### Exercise brief
Go through the data and report each line that holds the string "stop".

Items from a dataset

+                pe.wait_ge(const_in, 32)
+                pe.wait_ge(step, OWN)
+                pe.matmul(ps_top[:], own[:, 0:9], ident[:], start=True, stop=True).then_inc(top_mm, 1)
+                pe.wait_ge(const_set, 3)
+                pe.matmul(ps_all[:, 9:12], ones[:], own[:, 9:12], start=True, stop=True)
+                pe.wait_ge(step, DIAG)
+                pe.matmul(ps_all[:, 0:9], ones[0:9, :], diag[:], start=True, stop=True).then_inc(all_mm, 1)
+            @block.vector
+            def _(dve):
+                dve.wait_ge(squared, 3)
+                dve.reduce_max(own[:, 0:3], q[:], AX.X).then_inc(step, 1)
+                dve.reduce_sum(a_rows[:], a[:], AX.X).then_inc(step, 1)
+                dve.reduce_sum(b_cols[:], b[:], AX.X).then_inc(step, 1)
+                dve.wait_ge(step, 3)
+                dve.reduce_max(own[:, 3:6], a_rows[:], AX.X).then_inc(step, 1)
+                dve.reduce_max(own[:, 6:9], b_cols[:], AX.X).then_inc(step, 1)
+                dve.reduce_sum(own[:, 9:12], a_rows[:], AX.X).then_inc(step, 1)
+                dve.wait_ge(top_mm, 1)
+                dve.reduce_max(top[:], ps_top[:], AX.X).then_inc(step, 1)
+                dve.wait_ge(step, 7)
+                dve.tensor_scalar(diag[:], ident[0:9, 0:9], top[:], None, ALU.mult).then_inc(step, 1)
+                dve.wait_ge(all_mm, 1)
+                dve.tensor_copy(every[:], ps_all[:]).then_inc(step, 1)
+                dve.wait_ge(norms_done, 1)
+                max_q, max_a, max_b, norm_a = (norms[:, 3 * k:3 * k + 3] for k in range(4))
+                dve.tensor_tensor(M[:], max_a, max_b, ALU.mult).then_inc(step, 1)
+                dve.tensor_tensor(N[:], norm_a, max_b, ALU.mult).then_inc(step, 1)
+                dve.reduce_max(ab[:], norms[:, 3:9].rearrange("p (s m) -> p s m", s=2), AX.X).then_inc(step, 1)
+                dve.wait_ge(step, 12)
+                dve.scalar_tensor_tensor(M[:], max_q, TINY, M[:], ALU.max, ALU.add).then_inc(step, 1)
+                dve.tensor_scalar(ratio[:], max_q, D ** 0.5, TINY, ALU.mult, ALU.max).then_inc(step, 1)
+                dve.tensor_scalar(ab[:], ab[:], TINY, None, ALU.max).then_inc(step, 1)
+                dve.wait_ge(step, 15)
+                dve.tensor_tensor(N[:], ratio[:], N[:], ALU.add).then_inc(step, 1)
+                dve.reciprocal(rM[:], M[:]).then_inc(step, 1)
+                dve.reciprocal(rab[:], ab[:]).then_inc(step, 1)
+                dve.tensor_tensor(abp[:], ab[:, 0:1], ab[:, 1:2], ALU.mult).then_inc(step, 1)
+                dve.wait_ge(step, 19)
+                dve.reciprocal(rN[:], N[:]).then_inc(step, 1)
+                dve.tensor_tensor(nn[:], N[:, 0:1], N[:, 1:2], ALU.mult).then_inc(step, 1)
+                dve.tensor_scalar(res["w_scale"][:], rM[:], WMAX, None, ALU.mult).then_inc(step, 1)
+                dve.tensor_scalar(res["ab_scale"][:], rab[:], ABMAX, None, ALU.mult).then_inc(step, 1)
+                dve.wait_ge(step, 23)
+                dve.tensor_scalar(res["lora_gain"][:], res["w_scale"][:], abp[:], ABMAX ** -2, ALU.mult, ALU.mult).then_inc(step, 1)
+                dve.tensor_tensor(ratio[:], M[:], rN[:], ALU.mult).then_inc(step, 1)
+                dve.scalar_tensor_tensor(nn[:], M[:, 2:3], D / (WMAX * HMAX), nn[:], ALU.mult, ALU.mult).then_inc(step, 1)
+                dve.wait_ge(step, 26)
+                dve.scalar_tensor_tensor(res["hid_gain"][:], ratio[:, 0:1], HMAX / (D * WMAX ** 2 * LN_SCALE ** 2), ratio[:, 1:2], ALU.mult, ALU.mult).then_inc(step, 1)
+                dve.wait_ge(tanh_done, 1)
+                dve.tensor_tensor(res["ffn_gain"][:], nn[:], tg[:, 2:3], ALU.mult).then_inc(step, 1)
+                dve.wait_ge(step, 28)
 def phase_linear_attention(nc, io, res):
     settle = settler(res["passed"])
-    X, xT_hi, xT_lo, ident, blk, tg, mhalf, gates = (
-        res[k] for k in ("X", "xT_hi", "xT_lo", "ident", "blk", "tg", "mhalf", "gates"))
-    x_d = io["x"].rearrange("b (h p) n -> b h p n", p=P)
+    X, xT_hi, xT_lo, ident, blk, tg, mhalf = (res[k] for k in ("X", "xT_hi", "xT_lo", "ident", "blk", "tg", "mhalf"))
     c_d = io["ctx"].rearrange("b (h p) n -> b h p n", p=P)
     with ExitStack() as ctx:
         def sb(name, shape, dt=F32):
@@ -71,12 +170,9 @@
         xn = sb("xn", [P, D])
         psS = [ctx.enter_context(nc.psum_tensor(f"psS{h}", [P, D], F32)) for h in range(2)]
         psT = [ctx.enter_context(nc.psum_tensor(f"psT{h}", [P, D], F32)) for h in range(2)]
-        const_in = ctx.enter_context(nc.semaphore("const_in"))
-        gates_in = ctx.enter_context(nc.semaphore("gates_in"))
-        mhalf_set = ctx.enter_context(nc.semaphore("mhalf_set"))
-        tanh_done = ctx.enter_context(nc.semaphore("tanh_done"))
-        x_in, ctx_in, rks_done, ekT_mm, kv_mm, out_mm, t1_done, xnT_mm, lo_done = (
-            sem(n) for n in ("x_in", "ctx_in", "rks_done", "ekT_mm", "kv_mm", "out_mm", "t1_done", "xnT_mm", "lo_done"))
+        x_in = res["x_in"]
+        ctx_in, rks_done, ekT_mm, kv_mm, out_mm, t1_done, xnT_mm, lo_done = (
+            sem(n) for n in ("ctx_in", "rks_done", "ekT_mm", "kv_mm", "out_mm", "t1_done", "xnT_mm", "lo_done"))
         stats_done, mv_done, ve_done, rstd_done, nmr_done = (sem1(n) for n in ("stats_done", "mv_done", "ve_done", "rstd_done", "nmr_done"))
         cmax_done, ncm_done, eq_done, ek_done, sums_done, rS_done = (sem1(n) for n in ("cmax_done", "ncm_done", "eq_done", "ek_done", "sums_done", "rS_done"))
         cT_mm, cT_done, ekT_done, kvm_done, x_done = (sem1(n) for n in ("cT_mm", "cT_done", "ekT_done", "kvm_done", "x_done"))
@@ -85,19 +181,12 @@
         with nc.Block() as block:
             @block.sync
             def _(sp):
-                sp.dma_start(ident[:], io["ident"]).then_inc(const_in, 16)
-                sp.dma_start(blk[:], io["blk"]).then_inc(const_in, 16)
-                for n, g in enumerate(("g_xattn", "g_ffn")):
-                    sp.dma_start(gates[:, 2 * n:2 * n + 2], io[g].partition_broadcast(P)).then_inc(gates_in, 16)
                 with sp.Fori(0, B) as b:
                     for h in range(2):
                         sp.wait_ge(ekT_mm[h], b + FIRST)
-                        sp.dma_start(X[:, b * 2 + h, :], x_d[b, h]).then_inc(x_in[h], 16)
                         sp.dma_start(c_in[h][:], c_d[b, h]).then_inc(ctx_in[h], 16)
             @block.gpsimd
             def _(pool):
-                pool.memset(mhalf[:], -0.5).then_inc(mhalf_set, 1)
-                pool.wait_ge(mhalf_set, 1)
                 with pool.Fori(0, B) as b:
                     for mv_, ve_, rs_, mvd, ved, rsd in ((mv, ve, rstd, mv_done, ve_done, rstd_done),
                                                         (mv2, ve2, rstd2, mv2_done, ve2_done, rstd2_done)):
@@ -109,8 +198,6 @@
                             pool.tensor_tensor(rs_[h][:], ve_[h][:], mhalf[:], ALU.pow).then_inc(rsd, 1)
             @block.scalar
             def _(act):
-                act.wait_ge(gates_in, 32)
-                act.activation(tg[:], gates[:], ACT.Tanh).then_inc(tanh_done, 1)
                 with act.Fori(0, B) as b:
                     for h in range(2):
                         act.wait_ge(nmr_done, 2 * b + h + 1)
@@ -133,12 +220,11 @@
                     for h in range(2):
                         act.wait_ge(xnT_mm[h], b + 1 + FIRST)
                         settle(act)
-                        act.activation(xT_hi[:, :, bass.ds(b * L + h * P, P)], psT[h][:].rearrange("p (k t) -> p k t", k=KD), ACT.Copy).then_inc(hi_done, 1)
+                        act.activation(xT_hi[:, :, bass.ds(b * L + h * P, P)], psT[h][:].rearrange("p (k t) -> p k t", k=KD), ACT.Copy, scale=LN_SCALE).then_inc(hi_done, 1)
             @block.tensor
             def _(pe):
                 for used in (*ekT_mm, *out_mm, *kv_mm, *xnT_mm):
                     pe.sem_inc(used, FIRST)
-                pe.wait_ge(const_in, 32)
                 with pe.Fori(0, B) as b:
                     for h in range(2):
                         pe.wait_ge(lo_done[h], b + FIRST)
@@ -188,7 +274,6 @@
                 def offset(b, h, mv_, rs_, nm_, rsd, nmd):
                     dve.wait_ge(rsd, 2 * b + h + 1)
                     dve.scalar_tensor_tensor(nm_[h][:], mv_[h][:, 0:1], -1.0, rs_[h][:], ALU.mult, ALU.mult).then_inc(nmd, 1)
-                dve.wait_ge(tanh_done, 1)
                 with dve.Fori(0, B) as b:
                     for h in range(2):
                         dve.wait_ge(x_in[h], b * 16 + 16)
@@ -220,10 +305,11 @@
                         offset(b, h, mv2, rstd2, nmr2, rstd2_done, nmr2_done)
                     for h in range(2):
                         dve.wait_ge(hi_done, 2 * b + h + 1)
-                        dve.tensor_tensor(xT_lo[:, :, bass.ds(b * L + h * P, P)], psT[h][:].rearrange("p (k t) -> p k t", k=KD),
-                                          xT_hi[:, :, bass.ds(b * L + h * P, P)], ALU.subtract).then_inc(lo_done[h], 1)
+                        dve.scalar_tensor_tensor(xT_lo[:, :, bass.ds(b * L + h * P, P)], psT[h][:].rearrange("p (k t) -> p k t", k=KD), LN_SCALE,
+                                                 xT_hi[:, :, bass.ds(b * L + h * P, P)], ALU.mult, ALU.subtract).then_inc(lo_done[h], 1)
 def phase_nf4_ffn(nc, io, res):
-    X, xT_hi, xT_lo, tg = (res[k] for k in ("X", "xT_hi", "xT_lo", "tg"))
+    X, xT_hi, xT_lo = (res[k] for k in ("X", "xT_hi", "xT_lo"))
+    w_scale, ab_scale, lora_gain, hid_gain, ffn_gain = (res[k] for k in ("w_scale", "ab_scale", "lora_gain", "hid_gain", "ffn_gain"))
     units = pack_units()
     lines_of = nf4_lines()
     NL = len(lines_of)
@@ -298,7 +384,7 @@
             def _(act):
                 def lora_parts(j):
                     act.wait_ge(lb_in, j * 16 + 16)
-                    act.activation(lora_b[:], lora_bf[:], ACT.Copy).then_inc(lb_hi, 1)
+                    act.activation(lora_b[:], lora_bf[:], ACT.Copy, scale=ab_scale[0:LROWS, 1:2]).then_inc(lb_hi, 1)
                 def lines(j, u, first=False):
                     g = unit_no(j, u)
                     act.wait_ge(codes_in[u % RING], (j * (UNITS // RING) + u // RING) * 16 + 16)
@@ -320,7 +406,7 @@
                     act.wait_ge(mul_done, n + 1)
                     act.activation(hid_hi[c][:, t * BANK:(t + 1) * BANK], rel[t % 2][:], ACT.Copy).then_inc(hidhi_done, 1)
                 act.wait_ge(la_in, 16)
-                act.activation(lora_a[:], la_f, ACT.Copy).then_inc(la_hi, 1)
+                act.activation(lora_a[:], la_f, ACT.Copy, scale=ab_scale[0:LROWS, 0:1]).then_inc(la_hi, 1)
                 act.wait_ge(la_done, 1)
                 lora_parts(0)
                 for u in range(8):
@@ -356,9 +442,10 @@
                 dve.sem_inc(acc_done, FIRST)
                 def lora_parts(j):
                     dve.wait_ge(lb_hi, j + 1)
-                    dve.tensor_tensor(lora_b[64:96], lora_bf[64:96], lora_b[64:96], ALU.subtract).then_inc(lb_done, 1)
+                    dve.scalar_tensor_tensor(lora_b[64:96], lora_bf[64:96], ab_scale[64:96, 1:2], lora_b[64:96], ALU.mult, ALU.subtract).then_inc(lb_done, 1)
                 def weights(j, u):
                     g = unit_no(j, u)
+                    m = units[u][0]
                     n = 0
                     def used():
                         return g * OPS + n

--

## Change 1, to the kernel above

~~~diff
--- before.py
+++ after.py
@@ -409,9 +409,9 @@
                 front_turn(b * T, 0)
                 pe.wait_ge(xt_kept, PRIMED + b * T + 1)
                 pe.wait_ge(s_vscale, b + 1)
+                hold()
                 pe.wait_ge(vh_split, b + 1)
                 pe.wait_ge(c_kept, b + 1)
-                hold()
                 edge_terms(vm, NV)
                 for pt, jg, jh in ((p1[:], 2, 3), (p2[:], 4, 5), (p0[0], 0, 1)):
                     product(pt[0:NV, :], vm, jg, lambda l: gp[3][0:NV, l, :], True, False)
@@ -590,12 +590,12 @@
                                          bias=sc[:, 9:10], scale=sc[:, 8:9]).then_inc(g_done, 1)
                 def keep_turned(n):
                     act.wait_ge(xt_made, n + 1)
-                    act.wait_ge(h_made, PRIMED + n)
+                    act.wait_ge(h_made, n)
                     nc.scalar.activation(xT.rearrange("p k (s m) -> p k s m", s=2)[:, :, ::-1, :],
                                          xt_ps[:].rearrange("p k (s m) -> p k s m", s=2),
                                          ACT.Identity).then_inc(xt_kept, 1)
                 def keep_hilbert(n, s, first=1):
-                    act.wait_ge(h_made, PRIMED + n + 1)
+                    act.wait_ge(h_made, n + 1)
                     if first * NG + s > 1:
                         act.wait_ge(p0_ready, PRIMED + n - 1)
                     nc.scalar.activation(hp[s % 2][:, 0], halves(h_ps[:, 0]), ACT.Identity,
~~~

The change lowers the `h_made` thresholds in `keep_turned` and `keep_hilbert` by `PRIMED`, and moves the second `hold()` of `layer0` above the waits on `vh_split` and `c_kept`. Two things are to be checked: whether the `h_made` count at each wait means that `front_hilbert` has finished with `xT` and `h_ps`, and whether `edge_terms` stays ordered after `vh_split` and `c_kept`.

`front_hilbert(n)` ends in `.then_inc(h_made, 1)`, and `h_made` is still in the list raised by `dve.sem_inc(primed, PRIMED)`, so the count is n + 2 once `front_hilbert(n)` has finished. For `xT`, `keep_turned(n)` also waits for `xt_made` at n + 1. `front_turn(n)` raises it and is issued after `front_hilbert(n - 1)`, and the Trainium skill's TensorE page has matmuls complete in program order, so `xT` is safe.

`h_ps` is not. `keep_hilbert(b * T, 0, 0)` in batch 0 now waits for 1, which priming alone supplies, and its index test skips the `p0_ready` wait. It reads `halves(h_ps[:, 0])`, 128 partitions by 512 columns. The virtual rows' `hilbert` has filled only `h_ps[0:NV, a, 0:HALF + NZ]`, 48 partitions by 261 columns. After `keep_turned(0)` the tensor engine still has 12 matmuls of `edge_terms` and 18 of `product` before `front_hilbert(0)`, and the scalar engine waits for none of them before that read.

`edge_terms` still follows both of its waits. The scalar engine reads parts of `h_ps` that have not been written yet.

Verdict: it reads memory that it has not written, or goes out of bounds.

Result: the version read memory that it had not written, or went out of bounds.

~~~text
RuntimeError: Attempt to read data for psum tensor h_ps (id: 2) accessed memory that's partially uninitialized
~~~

### Result of this exercise
+                pe.matmul(ps_top[:], own[:, 0:9], ident[:], start=True, stop=True).then_inc(top_mm, 1)
+                pe.matmul(ps_all[:, 9:12], ones[:], own[:, 9:12], start=True, stop=True)
+                pe.matmul(ps_all[:, 0:9], ones[0:9, :], diag[:], start=True, stop=True).then_inc(all_mm, 1)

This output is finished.